Les représentations idéalisées ou stéréotypées ont longtemps éludé la réalité têtue des problèmes sociaux ou politiques comme le reflète la série « Le Monde » publiée en France par les Editions Piccoli de Milan, dont l’étude d’un des volumes, Les petits Espagnols, par Christine Rivalan Guégo montre comment cette série qui reflète les intérêts culturels, géographiques, voire touristiques, exprimés dans les années 1950, semblait vouloir cibler un jeune lecteur européen, voire mondial. Ce conflit entre réalité des questions sociales et politiques et représentations idéalisées se retrouve dans l’analyse de Daiane F. F. Ferreira qui met en évidence les nuances de certaines stratégies éditoriales de promotion d’une littérature étrangère grâce à l’album Poésie et chanson brésiliennes publié dans la collection « Albums Dada » aux éditions Mango.

La seconde partie de ce dossier réunit des contributions qui offrent des regards transversaux et complémentaires interrogeant les frontières du genre. Afin de caractériser ce qui a pu servir de modèle ou de cadre référentiel aux futures collections de portraits de pays au XXe siècle, Catherine Sablonnière examine le développement de collections espagnoles proposant des récits de voyages et d’aventures, en Espagne dans la seconde moitié du XIXe siècle. L’évolution du statut de l'image dans les portraits de pays hongrois, du fonds d'illustration de l'histoire au début du XXe siècle à sa réutilisation dans la culture contemporaine du remix, fait l’objet de l’étude de Gyöngyi Pál.

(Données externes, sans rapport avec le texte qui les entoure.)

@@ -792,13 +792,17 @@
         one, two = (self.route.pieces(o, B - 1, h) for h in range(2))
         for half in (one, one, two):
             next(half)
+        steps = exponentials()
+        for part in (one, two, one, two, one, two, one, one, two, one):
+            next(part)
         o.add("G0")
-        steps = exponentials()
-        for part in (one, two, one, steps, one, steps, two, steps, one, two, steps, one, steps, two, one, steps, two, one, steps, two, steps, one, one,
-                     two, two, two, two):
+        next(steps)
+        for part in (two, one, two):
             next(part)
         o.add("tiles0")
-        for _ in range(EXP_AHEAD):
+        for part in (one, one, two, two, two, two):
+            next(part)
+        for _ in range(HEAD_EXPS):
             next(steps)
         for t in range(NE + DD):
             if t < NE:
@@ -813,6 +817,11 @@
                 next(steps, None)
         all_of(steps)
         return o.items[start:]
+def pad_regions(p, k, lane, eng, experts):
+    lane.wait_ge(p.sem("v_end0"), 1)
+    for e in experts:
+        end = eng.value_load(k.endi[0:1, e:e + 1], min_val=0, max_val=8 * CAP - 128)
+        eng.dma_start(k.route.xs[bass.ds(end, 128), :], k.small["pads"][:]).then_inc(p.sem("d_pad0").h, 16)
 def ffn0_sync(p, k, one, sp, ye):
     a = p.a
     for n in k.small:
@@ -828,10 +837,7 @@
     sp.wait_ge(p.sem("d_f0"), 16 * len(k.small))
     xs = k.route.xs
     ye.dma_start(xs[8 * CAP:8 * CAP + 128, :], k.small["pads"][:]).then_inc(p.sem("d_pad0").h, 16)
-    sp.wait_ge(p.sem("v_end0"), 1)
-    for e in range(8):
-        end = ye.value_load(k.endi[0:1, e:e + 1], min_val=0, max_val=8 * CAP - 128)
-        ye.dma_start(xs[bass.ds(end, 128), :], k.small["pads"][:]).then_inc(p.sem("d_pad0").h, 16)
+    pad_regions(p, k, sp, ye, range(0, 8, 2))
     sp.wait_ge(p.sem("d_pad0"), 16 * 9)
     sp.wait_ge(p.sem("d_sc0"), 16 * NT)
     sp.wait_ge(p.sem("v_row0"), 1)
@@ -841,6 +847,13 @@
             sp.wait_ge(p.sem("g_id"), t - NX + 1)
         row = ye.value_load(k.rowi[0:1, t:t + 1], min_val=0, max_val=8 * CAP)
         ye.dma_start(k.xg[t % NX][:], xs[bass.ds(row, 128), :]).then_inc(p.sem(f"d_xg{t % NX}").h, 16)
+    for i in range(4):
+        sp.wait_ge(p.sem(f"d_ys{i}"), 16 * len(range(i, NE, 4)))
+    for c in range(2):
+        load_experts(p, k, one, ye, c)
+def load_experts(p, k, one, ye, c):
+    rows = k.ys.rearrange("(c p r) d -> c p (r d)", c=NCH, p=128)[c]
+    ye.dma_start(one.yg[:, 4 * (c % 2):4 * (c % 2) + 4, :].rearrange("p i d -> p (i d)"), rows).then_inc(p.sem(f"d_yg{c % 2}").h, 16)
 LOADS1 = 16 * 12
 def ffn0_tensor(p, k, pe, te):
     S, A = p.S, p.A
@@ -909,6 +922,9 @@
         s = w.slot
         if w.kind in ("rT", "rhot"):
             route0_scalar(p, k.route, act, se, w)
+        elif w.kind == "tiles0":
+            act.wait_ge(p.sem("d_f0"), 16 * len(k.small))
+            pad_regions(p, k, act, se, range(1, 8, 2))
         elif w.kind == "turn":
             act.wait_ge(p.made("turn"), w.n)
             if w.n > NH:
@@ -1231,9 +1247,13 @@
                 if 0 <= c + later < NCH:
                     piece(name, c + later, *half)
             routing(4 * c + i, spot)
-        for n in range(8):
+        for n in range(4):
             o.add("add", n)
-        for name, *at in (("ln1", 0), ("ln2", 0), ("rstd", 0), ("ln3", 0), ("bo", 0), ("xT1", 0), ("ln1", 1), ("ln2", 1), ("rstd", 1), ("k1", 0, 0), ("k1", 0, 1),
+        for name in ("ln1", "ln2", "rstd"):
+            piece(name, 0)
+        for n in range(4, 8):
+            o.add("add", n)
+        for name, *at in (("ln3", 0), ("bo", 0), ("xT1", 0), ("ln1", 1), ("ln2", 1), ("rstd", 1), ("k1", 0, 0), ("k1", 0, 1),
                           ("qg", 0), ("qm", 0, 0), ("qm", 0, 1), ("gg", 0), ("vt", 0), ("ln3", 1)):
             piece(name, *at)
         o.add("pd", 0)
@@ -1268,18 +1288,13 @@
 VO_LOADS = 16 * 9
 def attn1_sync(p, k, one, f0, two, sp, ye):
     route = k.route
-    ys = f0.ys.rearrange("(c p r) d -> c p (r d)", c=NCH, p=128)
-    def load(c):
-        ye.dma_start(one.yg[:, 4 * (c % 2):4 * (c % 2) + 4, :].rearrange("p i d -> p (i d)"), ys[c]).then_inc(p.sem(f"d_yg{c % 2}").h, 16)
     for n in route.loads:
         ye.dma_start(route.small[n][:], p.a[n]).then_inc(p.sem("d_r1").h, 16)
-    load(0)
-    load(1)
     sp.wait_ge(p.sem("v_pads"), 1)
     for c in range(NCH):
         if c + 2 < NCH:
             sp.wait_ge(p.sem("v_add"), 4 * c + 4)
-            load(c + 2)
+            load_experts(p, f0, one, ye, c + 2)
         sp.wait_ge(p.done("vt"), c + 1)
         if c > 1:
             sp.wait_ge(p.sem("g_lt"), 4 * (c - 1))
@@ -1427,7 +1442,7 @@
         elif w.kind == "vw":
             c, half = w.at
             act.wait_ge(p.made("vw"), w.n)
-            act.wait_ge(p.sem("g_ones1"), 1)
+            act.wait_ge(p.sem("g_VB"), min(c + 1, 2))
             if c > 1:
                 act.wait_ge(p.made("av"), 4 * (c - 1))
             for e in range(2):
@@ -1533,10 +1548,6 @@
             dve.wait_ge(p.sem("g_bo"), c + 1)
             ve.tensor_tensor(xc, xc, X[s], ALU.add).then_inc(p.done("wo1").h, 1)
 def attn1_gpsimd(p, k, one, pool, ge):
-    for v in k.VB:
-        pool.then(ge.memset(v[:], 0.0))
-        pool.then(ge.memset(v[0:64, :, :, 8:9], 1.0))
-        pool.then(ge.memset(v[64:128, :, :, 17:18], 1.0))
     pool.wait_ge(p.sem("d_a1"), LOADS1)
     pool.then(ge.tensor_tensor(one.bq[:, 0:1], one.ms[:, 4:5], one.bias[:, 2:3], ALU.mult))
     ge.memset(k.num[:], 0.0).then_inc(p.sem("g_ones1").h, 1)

Au-delà de l’édition pour la jeunesse, Caterina Ramonda questionne la presse jeunesse dans l’Italie des années 1960-1970, une période particulièrement vivante et productive dans le domaine des publications destinées au jeune public en s’appuyant notamment sur les publications du Corriere dei Piccoli. Et le mot de la fin est pour Saad Bouri, directeur des éditions du Jasmin, qui présente la collection des contes de la collection « Contes d’Orient et d’Occident », témoignant ainsi des préoccupations et de la politique éditoriale de sa maison d’édition.

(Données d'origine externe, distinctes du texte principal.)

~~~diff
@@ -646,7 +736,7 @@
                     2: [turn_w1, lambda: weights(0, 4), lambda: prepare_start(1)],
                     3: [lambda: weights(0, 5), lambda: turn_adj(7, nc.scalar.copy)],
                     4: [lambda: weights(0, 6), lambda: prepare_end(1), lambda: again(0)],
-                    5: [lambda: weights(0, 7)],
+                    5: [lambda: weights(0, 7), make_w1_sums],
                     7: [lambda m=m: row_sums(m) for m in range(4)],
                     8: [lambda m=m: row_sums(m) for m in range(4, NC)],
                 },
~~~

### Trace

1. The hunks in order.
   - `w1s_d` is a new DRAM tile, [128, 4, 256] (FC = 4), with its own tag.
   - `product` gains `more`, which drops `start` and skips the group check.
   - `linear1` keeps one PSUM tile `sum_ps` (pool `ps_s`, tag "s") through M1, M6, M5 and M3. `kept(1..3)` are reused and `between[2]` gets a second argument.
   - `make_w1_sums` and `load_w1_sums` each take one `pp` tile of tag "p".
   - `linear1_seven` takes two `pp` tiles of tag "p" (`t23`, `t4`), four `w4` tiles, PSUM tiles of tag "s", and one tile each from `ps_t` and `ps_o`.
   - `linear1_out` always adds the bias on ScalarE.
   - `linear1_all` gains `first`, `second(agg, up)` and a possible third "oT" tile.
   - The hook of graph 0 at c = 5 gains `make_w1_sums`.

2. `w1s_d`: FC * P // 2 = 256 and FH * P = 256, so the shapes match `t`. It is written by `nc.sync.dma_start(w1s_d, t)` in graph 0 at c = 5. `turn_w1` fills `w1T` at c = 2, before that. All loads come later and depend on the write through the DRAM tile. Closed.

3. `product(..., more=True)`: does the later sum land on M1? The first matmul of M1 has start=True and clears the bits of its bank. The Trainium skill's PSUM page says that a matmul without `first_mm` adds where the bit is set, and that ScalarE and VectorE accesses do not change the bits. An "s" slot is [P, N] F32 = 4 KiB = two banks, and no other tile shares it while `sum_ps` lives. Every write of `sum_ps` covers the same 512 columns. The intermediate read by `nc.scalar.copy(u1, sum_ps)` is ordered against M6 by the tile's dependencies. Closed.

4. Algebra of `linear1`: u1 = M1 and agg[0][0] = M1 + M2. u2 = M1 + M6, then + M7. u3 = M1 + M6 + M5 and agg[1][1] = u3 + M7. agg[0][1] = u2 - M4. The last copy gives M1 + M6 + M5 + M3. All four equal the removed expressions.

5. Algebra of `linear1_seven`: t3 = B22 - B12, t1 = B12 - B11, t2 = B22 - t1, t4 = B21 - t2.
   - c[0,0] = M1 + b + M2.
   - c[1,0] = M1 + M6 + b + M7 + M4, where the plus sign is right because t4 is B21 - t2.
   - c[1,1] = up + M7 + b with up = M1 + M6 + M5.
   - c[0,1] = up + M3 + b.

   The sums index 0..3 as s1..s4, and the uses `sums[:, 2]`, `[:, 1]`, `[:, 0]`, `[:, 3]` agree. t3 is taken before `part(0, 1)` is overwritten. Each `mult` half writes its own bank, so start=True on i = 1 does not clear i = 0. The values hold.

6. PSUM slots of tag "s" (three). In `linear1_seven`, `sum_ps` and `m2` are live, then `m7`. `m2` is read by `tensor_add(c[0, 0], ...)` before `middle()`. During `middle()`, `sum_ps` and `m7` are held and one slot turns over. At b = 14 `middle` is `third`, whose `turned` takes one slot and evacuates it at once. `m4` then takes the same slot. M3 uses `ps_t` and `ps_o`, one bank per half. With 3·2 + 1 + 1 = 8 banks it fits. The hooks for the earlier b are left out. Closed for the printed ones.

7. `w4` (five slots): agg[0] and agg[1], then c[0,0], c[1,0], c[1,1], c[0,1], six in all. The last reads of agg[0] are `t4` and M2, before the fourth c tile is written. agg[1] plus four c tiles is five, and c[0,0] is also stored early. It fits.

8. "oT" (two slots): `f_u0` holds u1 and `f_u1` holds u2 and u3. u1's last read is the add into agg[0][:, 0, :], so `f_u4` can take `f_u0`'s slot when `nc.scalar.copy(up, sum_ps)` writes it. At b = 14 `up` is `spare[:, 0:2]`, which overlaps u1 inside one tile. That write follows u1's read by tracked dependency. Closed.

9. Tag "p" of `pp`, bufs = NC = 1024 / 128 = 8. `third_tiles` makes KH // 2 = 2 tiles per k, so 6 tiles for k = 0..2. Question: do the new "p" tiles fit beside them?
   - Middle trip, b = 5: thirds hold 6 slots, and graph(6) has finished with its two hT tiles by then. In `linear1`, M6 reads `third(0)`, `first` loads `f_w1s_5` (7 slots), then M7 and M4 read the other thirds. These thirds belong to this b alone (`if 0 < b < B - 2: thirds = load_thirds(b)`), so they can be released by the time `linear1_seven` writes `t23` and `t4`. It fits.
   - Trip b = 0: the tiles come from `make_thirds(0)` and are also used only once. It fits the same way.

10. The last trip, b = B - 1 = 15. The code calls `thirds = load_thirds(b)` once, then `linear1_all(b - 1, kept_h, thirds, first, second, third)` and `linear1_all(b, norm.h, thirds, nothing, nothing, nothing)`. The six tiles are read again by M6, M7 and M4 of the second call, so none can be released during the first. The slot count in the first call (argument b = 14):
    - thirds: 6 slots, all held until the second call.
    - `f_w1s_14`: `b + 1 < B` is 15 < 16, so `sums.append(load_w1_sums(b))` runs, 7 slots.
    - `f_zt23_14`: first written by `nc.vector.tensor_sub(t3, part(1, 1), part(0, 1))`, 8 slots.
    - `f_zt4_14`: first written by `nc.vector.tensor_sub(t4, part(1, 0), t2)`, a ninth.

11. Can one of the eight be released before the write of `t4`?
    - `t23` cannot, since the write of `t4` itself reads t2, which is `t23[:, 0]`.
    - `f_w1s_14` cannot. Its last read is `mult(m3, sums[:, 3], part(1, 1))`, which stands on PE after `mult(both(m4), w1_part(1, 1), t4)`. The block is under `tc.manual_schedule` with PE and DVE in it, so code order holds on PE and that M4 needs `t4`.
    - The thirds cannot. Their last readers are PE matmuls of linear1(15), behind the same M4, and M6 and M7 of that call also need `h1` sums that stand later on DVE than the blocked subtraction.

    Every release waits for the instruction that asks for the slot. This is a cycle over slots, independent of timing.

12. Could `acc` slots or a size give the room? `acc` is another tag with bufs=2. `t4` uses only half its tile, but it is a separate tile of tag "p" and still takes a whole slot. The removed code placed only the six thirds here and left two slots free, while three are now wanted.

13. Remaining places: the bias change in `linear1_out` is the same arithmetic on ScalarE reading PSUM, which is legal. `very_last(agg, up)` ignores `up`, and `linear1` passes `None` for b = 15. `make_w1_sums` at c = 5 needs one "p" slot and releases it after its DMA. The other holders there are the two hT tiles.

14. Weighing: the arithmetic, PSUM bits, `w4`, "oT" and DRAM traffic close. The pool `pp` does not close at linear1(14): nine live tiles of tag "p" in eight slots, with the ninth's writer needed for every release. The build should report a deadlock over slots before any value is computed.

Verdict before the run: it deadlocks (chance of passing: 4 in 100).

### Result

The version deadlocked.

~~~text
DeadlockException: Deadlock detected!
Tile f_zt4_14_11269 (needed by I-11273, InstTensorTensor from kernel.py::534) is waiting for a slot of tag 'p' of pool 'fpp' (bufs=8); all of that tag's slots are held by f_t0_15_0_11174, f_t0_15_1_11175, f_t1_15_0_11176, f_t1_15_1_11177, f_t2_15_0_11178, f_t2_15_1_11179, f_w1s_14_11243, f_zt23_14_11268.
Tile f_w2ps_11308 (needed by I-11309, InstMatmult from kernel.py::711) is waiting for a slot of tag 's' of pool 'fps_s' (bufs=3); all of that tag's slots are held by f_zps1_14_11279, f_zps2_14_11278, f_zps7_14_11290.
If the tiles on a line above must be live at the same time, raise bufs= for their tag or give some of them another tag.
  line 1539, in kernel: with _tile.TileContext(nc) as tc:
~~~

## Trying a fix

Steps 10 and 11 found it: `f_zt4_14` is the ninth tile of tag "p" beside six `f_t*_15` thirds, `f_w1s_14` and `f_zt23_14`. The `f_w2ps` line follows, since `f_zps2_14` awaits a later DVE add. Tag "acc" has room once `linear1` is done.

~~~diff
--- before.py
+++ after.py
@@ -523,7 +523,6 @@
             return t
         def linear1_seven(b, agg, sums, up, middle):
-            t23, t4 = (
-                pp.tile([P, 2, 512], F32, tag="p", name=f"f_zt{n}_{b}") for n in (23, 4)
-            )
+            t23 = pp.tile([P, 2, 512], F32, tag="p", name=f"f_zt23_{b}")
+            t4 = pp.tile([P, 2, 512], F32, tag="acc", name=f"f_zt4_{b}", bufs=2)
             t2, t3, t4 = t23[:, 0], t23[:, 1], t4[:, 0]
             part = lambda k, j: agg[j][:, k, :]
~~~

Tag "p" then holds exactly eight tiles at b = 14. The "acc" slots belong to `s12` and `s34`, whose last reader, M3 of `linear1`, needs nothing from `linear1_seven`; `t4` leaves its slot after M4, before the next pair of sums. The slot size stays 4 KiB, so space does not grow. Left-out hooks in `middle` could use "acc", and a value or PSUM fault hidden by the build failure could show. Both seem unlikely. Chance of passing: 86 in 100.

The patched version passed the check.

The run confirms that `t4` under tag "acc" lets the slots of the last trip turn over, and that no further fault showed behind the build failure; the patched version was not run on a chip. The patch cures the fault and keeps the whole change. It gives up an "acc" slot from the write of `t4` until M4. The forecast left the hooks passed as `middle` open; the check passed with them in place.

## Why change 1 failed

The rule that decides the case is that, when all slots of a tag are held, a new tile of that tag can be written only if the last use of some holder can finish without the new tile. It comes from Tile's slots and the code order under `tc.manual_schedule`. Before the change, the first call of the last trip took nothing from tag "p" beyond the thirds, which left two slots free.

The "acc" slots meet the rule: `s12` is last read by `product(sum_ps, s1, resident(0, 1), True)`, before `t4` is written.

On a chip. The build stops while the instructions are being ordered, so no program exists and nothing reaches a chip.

Au terme de ce dossier la fécondité de l’appellation « portrait de pays » se voit vérifiée dans le domaine de la littérature jeunesse. Les ambitions didactiques qui ont toujours été les siennes ont trouvé une manne dans cette thématique déclinée, on en aura eu un bref aperçu, dans de nombreuses langues par des éditeurs relayant des auteurs et des autrices ainsi que des illustrateurs et des illustratrices.

Cependant, les approches ne sont pas restées figées et le genre, car cela semble bien en être un, s’est adapté aux nouvelles réalités et aux nouvelles attentes : éduquer le jeune citoyen plutôt que le jeune enfant, le mettre au contact des réalités socio-économiques et géopolitiques du monde qui est le sien et enfin, lui offrir un choix de lectures où se croisent fiction, documentaire et patrimoine immatériel.

C’est dire que ces portraits de pays n’ont pas fini de faire couler beaucoup d’encre et qu’aux modèles désormais caduques, ou tout au moins surannés, en vigueur jusqu’à la fin du XXe siècle, ont succédé des propositions qui renouvellent le genre par des emprunts à d’autres patrimoines, oral ou musical, et par l’hybridation des formes. Un infini de possibles est ainsi ouvert.

 

Bibliographie

 

David Martens, « Portraits phototextuels de pays. Jalons pour l’identification d’un genre méconnu », Communication et Langages, n° 202, 2019, pp. 3-24 (en ligne. Consulté le 23 août 2022).

David Martens, « Qu’est-ce que le portrait de pays ? Esquisse de physionomie d’un genre mineur », Poétique, n° 184, 2018, pp. 247-268 (en ligne. Consulté le 23 août 2022).

David Martens, Anne Reverseau, Pays de papier les livres de voyage, préface de Xavier Canonne, musée de la photographie, Charleroi, 2019.

David Martens, Jean-Pierre Montier, Sophie Lécole-Solnychkine, Portraits de pays. Textes, images, Sons, Rennes, PUR, 2023.